向かい合う二人の間に割って入ったヘイリーはベンジャミンに背を向けてクレアから視線を外さないまま答えた

「クレアちゃん...僕は」
「呼ぶな。君がクレアの名を呼ぶな。下がれ!」
「僕はクレアちゃんと話をしたいんだ、君こそ下がってくれないかな?そう言う君は誰?街でも見かけた事ないし...」

クレアは焦った、ベンジャミンが知らないとはいえ相手は王位継承権第一位のヘイリーだ。何とかやり過ごそうとない頭を必死に考えて答えを出した。

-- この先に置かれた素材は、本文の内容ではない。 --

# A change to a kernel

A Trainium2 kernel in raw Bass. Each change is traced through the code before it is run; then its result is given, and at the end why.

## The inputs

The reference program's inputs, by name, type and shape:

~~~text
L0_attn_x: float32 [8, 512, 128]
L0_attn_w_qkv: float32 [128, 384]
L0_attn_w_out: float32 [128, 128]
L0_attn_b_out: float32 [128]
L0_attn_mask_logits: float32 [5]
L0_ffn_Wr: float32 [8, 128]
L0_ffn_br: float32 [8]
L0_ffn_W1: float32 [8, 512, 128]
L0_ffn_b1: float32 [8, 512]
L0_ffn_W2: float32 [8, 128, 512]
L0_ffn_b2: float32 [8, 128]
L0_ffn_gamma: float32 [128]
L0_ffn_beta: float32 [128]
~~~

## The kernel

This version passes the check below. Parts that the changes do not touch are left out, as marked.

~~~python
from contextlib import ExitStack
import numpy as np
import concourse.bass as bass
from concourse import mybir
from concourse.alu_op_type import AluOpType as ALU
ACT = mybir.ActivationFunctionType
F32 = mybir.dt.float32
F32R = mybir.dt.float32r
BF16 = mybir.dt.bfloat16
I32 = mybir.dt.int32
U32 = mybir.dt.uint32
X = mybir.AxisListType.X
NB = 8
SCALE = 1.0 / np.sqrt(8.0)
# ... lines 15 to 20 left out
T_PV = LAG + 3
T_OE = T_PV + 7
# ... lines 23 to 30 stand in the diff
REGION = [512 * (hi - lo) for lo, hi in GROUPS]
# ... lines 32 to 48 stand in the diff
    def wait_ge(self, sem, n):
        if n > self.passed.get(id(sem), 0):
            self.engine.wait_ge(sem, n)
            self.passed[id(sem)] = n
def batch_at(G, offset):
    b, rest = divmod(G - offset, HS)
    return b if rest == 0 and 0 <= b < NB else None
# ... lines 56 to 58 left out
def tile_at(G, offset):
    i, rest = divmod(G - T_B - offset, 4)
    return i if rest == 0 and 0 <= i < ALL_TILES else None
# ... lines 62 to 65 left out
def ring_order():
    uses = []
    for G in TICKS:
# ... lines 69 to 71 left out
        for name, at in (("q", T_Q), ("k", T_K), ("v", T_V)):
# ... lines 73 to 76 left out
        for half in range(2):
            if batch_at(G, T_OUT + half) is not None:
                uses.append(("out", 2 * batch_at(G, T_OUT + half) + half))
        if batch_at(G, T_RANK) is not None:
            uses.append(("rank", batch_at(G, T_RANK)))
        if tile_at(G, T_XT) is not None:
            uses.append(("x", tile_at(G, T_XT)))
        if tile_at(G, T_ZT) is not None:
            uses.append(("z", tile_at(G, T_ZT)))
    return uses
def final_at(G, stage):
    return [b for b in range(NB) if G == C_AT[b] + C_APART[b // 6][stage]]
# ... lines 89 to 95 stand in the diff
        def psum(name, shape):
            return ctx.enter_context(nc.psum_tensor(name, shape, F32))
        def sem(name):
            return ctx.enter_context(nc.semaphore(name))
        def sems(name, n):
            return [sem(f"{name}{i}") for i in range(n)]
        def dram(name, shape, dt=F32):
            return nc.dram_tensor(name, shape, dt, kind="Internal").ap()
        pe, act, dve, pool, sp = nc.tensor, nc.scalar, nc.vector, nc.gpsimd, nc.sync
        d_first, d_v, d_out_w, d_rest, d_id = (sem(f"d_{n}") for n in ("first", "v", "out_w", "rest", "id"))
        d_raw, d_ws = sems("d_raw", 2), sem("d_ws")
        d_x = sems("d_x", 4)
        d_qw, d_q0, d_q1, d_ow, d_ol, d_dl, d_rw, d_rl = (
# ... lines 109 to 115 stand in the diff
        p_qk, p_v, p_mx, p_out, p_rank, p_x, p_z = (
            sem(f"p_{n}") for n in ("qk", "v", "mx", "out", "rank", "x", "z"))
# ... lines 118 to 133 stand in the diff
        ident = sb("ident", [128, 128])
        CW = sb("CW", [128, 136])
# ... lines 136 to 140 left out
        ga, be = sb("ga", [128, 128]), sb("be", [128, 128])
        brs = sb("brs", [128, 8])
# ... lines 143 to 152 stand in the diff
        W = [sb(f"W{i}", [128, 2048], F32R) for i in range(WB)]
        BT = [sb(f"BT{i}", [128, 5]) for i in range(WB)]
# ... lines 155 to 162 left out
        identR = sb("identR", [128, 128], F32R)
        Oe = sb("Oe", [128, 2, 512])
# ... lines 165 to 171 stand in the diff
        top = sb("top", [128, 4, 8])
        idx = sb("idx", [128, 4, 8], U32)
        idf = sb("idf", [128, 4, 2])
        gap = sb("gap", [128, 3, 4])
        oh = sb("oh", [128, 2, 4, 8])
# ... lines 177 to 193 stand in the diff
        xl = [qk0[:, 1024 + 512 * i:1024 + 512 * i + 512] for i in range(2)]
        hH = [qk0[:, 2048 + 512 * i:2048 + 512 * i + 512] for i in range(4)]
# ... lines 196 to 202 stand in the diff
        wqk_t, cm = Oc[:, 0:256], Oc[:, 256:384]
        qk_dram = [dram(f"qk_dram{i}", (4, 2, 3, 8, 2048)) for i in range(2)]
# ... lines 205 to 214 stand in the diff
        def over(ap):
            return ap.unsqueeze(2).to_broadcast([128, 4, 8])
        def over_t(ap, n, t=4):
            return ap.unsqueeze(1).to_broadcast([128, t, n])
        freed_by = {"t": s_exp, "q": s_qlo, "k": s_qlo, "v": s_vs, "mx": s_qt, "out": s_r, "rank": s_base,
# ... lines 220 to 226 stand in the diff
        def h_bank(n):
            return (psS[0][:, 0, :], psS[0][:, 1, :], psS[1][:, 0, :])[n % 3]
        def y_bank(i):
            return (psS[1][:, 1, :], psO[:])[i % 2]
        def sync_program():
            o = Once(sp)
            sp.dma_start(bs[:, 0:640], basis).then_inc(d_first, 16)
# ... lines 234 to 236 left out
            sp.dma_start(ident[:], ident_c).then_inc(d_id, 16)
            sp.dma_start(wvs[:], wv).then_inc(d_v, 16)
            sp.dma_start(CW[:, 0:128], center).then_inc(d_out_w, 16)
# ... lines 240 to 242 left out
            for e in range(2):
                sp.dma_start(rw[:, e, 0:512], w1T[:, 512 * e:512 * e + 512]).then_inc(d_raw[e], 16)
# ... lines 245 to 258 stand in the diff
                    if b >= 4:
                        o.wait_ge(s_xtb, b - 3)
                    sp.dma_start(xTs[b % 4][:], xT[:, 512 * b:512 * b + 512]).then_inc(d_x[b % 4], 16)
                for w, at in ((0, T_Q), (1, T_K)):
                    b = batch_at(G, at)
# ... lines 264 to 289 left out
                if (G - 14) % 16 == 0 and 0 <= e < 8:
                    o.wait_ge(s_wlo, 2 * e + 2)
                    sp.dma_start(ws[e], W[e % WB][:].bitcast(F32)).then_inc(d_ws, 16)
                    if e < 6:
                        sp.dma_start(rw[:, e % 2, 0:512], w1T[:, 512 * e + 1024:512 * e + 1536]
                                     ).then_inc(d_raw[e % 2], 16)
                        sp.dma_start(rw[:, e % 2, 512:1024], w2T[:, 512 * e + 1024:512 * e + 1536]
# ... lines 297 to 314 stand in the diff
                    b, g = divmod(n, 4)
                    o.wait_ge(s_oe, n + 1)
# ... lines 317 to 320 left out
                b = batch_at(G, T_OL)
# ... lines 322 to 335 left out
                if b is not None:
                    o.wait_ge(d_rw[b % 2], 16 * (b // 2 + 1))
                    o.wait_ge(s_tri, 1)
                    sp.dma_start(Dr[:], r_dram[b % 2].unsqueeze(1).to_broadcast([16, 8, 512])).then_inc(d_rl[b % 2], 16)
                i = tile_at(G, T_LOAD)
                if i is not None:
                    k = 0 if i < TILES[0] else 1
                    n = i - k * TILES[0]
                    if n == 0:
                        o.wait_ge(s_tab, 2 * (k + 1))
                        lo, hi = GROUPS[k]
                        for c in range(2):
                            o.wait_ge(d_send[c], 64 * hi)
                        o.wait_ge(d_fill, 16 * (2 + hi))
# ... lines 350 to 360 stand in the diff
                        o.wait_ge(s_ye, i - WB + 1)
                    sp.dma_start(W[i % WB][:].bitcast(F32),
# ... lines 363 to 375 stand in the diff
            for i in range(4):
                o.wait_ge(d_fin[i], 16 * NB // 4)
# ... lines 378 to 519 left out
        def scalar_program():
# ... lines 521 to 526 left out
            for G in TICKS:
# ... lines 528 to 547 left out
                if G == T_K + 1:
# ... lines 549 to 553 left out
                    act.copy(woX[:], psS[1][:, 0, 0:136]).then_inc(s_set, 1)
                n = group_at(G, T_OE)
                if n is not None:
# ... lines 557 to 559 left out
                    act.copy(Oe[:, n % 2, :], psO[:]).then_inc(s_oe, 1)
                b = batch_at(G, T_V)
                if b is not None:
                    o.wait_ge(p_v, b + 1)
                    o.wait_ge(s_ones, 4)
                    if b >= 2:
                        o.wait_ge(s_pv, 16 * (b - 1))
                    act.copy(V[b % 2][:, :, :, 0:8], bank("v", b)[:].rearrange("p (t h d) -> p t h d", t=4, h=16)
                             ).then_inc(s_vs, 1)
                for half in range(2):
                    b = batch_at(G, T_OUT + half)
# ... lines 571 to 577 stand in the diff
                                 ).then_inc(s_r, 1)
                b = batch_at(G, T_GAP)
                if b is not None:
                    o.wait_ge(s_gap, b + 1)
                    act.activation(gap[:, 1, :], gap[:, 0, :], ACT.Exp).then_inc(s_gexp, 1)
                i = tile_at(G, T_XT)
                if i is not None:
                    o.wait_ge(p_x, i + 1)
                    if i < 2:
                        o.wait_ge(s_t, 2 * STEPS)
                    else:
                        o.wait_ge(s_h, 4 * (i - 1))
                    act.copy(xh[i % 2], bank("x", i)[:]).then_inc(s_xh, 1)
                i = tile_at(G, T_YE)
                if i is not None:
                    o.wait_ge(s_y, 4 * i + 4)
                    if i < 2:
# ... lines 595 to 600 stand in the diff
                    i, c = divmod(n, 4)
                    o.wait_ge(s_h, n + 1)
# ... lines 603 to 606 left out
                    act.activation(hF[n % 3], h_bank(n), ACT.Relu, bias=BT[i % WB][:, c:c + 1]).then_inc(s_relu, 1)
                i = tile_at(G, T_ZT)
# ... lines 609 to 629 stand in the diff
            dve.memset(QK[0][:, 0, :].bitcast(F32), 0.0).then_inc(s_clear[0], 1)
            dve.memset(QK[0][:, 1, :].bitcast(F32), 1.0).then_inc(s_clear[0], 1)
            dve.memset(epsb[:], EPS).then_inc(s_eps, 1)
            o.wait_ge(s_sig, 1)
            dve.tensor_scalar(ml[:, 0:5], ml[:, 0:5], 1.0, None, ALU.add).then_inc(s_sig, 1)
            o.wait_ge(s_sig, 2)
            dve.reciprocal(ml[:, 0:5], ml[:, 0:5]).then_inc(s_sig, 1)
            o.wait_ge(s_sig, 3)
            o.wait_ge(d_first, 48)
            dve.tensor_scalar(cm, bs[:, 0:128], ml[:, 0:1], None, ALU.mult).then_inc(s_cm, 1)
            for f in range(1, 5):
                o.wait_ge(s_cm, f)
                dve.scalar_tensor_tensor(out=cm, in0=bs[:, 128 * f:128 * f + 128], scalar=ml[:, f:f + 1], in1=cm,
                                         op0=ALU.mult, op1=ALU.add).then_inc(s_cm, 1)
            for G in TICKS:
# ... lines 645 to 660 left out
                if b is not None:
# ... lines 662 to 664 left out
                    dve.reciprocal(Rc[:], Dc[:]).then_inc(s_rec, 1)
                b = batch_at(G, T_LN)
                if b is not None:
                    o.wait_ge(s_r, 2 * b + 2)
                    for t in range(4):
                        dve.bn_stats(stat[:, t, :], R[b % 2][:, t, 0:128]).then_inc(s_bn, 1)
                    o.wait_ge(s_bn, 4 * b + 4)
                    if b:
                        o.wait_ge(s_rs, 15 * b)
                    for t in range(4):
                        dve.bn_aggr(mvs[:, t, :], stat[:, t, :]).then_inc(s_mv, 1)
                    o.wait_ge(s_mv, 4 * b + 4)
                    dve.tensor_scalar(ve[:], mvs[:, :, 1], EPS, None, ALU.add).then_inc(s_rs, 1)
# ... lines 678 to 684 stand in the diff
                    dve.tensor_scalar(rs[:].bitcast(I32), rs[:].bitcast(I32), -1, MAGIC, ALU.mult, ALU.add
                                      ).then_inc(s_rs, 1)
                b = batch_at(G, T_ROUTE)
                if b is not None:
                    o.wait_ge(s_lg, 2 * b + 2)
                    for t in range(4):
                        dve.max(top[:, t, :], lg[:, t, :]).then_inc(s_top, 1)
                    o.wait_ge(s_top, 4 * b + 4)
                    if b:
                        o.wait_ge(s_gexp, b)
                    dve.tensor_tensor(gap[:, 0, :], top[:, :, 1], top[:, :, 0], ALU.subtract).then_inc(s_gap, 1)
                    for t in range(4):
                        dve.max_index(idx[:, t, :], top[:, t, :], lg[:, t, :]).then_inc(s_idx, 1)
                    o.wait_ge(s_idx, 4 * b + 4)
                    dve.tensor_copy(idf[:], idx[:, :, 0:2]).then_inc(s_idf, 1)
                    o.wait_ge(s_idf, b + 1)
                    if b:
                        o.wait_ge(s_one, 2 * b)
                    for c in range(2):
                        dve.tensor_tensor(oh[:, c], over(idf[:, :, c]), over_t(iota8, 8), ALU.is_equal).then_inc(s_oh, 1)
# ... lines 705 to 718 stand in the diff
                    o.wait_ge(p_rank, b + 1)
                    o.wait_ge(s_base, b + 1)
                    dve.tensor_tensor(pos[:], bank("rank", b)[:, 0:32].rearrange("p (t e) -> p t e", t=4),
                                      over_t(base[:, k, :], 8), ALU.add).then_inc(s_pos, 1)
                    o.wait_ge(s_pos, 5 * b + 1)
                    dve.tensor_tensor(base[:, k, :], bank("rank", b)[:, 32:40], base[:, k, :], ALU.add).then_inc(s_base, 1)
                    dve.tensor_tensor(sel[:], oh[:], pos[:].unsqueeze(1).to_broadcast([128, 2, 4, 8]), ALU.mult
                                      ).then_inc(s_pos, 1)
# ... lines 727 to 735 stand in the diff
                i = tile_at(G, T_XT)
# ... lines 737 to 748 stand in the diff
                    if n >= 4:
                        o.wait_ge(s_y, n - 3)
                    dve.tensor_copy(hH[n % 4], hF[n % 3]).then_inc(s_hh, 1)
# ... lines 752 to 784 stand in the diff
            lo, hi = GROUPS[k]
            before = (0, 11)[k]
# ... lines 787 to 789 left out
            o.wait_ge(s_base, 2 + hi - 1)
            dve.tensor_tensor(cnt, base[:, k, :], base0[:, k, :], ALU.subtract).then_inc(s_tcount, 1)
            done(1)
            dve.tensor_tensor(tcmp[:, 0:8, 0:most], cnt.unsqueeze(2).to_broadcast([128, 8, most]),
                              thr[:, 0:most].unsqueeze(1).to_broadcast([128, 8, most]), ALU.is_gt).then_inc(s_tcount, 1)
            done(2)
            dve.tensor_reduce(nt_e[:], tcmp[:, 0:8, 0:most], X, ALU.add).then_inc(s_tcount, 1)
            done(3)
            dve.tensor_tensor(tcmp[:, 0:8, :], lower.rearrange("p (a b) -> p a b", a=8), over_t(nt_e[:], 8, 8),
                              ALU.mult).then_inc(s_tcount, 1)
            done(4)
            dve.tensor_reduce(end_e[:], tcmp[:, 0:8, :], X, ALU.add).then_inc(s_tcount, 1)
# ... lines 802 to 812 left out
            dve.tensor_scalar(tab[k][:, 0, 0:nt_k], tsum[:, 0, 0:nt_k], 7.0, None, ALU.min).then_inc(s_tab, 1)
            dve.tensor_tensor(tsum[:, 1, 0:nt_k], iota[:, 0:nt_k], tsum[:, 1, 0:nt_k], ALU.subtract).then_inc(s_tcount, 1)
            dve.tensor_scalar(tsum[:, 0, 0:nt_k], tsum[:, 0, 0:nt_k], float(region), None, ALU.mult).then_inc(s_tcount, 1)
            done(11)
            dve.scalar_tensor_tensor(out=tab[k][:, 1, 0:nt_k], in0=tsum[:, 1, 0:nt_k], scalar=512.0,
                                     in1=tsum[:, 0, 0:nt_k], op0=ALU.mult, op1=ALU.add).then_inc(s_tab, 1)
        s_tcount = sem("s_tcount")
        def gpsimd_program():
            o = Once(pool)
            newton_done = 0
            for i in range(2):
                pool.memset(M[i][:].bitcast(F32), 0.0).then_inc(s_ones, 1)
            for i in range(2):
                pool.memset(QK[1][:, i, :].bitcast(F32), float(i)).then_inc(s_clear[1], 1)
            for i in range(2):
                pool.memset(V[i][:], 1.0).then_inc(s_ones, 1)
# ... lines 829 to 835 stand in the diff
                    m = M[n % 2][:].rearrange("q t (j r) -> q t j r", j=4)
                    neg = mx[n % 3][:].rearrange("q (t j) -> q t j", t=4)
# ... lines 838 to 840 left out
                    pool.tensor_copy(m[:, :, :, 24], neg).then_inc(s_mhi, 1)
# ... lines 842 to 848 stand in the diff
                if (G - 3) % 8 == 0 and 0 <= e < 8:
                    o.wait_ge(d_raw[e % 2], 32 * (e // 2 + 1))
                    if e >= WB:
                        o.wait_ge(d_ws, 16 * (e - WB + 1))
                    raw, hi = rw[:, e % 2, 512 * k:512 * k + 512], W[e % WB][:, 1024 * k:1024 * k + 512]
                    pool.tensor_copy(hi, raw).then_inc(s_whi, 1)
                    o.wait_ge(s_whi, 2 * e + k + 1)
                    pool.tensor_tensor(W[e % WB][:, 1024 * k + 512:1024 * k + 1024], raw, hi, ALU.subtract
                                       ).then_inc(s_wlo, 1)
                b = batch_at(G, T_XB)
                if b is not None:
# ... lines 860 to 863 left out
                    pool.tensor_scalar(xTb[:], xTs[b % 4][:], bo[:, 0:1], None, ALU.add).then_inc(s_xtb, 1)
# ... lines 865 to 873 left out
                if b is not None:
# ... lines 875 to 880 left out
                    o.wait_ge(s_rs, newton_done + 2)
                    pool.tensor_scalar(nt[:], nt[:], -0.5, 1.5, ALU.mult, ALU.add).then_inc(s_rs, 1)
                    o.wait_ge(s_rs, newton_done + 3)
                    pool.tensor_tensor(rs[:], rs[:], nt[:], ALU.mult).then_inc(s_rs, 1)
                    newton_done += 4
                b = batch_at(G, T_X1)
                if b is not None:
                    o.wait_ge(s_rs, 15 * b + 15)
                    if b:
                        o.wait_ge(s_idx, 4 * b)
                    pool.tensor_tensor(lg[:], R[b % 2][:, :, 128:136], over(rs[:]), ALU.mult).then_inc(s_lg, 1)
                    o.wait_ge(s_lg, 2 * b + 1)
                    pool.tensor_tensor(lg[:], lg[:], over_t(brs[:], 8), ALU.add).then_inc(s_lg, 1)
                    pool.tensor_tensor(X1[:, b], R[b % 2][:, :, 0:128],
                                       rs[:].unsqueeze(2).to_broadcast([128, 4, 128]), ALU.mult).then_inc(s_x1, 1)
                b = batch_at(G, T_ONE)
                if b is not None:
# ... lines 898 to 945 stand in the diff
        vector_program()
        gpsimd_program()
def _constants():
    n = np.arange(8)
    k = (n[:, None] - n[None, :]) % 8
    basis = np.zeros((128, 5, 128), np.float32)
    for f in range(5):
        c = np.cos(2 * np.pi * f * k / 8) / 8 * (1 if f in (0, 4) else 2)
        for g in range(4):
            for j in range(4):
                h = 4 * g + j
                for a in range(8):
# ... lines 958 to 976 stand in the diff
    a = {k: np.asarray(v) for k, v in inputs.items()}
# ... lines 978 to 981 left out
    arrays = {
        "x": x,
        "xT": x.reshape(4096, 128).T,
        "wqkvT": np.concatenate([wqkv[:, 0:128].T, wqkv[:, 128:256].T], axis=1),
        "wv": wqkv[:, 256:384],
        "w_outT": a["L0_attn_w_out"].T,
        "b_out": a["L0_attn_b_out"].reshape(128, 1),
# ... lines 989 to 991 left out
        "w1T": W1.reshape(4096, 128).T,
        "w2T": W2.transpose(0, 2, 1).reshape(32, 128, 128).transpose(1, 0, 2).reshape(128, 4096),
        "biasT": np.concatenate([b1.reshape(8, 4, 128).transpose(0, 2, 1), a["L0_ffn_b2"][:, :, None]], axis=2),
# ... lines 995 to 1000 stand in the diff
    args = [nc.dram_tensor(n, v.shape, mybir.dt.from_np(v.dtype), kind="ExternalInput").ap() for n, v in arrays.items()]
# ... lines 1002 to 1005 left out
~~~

「ベンジャミンさん!!!私とこの方は!!浅からぬ仲なの!!」


「クレアちゃん?」
ベンジャミンは固まり、ヘイリーはニッコリ笑った
クレアの肩を片手で抱き、クレアの横に並びベンジャミンに対面した。

「君の出番はないよ、さぁ仕事に戻るといい」
クレアに視線を戻し、肩を抱いたまま庭の奥へと歩き出した

「.....ッ....」
ベンジャミンは顔を歪ませて二人の背中を見た。
振り返らない、クレアの気持ちに気づき、目に涙を浮かべながら去っていった



「クレア寂しい思いをさせてしまったね。でもまさか、焼きもちを焼かせて僕を呼び寄せるなんて」

立ち止まり向き合う二人。
ヘイリーは久しぶりに会うクレアを前に全身を舐めるように見た。

「いえ、寂しくはなかったです。」
「頼むから拗ねないでクレア、久しぶりなんだクレアの笑顔が見たい」
「ヘイリー様とは浅からぬ仲なので。」
「ふふ、婚約者と言って欲しかったけど今はそれでいいよ」
「浅い間柄ですので浅からぬ仲でいいのです」
「クレア、浅からぬ仲は浅くはない間柄の事だよ、さっきのいい方だと深い関係なんだと宣言したようなものだね」

なんて事を!目を大きく見開きヘンリーを見た。

「かわいいクレア」

壊れ物を扱うようにクレアの両手をにぎった

「勉強はどう?字はかけた?」
「え?はっはい、読み書き出来るようになりました」
「そう...よかった、僕もクレアに相応しい男になるよ。二人で励もう」

父様が言ったな!余計な事を!
筒抜けなら気を付けなければと気合いを入れた

「明日までは一緒に過ごせる、収穫祭があるのだろ?一緒に踊ろう」
「心配には及びません。」
「踊らなくていいのなら今度はクレアに本を読んでもらおうかな」
「............」
「クレアと一緒なら何をしてもいい」

クレアは黙ってやり過ごす技をマッケンジー先生から習っていた、まさかそうそうに役に立つとは、これからはもっと真剣に取り組もうとクレアは決意した。

門のほうから足音が聞こえ、慌てて手を離した

「クレアー!いるのー?」
「ソフィ姉様!います!」

「ではヘイリー様、御機嫌よう」
淑女の礼をとり、逃げた。

突然現れたヘイリーのお陰で、屋敷は慌ただしかった。
王都から馬車で一週間かかる道のりをわずか五日間で来た御一行様は夜にはクタクタになり、そうそうに就寝した。